The mining industry is highly dependent on water. Interactions of the mining industry with water resources are highly complex and site-specific, with potential impacts to both hydrology and water quality occurring at all stages of a mine’s life. The water requirements and impacts change significantly throughout all stages of a mines life’s:
A range of water management approaches are employed by the industry to mitigate the risks of adverse water impacts occurring. Mining occurs across the full spectrum of hydrological contents, from the arid regions of central Australia through the tropics and to the sub-arctic conditions of Canada and Finland. The local climate and hydrology dictates infrastructure requirements at mining operations and has a profound influence on the nature of water related risks faced by mines and nearby communities, ecosystems and industry.
Mining is a very water-intensive industry. In mineral processing, slurry transport, dust suppression, fire control, flotation, grinding, screening, dust scrubbing, wash water, pump gland seal water, reagent mixing, cooling of equipment, and to meet the water needs of employees. Mining operations need water to process ore and run camp operations.

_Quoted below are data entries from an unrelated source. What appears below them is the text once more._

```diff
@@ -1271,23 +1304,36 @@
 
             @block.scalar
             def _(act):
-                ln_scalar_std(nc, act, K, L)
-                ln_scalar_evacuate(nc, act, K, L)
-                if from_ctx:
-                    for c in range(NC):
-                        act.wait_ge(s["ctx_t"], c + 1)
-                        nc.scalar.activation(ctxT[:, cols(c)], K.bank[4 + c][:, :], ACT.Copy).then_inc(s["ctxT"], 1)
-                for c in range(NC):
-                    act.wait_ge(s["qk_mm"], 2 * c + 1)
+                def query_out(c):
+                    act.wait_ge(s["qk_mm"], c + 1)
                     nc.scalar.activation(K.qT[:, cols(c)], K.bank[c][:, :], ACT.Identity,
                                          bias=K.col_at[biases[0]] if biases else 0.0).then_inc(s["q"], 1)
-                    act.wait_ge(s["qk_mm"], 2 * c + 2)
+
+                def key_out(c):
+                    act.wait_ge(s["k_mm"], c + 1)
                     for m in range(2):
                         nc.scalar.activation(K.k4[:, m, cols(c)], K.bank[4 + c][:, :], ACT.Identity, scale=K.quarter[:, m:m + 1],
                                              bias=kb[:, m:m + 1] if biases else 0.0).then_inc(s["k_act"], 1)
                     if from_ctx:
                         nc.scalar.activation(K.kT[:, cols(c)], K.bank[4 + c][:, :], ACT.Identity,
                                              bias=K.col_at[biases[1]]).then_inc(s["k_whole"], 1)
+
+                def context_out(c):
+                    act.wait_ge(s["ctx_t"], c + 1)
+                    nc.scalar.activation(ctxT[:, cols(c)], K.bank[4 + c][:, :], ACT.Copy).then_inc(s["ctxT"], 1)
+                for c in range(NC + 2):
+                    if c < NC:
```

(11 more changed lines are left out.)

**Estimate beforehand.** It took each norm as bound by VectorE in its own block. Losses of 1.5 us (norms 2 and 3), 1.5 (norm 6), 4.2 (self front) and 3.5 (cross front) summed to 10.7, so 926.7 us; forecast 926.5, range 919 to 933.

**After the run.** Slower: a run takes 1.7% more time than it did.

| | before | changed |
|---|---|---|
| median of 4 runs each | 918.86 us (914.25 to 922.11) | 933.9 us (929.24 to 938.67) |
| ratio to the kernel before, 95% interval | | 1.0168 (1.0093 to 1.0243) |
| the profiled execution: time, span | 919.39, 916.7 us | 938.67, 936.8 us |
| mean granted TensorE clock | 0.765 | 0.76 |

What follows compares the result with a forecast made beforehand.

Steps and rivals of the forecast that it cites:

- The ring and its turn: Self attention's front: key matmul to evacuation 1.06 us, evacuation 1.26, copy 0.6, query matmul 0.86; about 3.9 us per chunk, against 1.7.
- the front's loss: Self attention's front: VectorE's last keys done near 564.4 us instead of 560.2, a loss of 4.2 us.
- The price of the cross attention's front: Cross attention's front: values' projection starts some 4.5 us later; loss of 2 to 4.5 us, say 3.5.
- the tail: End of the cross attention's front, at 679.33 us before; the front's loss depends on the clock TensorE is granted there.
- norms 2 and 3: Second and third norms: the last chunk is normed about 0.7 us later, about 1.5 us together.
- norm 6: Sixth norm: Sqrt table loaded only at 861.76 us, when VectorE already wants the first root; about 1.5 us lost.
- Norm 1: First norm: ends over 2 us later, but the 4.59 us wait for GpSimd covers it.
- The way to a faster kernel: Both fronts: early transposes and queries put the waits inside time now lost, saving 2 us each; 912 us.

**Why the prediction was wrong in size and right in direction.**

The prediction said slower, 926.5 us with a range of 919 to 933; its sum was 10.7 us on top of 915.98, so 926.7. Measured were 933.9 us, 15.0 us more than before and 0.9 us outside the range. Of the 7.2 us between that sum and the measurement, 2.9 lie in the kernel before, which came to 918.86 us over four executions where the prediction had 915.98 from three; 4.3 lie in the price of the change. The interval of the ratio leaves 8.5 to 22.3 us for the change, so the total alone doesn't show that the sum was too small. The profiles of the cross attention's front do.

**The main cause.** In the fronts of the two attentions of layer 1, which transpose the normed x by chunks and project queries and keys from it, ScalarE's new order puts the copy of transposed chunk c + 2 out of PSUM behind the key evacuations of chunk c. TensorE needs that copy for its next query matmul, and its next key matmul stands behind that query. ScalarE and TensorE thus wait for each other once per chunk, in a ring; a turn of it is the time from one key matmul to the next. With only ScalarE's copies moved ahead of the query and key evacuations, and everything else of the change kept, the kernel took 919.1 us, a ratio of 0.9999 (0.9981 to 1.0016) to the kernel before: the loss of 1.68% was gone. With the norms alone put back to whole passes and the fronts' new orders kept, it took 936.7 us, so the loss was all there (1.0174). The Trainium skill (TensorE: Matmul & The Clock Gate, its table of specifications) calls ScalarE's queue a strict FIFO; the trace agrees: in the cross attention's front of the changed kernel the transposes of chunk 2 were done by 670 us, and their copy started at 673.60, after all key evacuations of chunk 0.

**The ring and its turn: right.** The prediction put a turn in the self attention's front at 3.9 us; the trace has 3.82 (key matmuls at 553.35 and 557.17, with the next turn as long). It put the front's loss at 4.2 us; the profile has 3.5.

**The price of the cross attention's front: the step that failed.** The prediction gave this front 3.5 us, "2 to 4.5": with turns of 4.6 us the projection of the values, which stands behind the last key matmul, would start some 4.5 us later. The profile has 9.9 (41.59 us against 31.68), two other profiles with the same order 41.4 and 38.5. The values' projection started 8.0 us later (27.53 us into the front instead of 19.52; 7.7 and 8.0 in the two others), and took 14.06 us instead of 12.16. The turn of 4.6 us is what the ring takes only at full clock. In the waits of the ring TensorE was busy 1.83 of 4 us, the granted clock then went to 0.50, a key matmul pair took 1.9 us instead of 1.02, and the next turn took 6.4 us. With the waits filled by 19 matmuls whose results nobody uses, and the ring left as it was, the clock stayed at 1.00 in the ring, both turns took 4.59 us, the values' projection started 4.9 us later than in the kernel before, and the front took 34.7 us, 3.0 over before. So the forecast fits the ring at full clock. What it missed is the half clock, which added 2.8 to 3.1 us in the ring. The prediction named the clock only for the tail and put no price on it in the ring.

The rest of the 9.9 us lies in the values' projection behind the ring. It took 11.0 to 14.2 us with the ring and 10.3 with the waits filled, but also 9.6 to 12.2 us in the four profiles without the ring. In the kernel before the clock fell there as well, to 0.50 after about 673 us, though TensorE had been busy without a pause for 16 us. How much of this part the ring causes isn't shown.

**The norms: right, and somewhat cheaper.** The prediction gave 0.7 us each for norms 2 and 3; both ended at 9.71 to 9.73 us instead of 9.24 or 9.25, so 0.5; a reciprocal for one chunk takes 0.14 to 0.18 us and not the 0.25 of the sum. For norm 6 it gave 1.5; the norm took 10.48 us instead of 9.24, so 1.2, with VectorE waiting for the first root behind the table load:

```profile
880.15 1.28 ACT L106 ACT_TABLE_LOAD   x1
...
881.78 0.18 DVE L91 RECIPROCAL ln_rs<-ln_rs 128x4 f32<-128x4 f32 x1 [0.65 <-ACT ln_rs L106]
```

The development of a mining operation can significantly alter the natural flows and quality of water in a region. Large scale movement of material and the development of mining voids can result in significant alterations to natural water flow pathways through an area. When mining takes place in areas where water is scarce, mine water consumption can severely impact local supplies.
Infiltration of groundwater into mine voids can significant and so active dewater of aquifers is often required to lower the surrounding groundwater table and reduce infiltration rates. Acid rock drainage, leaks from tailings or waste rock impoundments, or direct disposal of tailings into waterways can additionally contaminate surface and groundwater.
The overall water balance of a mine is either water positive or water negative. A water positive mine site, during accumulates water in dams, ponds and mine voids during periods of high rainfall and low evaporation. On a water negative mine site, evaporation rates are sufficient to prevent water accumulation. A variation in local hydrology results in fluctuation between the two extremes.
The sources of water in mines include atmospheric water, surface water, groundwater (renewable and fossil) and sea water. On the actual mine site, they may be dedicated ponds and dams for storing raw water, recycled process water, seepage containment, evaporation ponds and fire water.
Modern mines often recycle all available water. For example, in Canada, metal mines recycle a higher percentage of water than any other industry. The high rate of water recycling means water consumption depends not on the amount of water required for individual unit operations, but the amount of water lost to permanent water sinks, such as evaporation, seepage or retention in the concentrate or tailings material.
When conservation of water is a concern, mines are increasingly seeking to reduce evaporation rates from water stores using covers, shading, or even floating solar panels. To reduce water losses for dust suppression on the mine roads, the water can be superactivated to make water work. This effort reduces road dust suppression water requirements by over 50%.
According to the Australian Bureau of Statistics (ABS), in 2019-20 the Australian mining sector extracted 1,100 gigalitres of water – 1,100,000,000,000 litres. A mine water truck uses more water in one trip than each of us consumes in a year, just for dust suppression. Consider how much water mines need to source and use on-site annually.
There are major long-term trends within the mining industry, such as increasing mine size, declining ore grades, and increases in overburden and waste material. These trends place upwards pressure on water use requirements and the potential for water quality impacts to occur.
Yes. For example, a CAT 777G water truck carries 76,000 litres of water. A typical household uses around 200 litres of drinking water per person per day based on Lower Hunter Region’s Hunter Water Corporation. That’s 73,000 litres per person annually. A mine water truck uses more water in one trip than each of us consumes in a year for dust suppression.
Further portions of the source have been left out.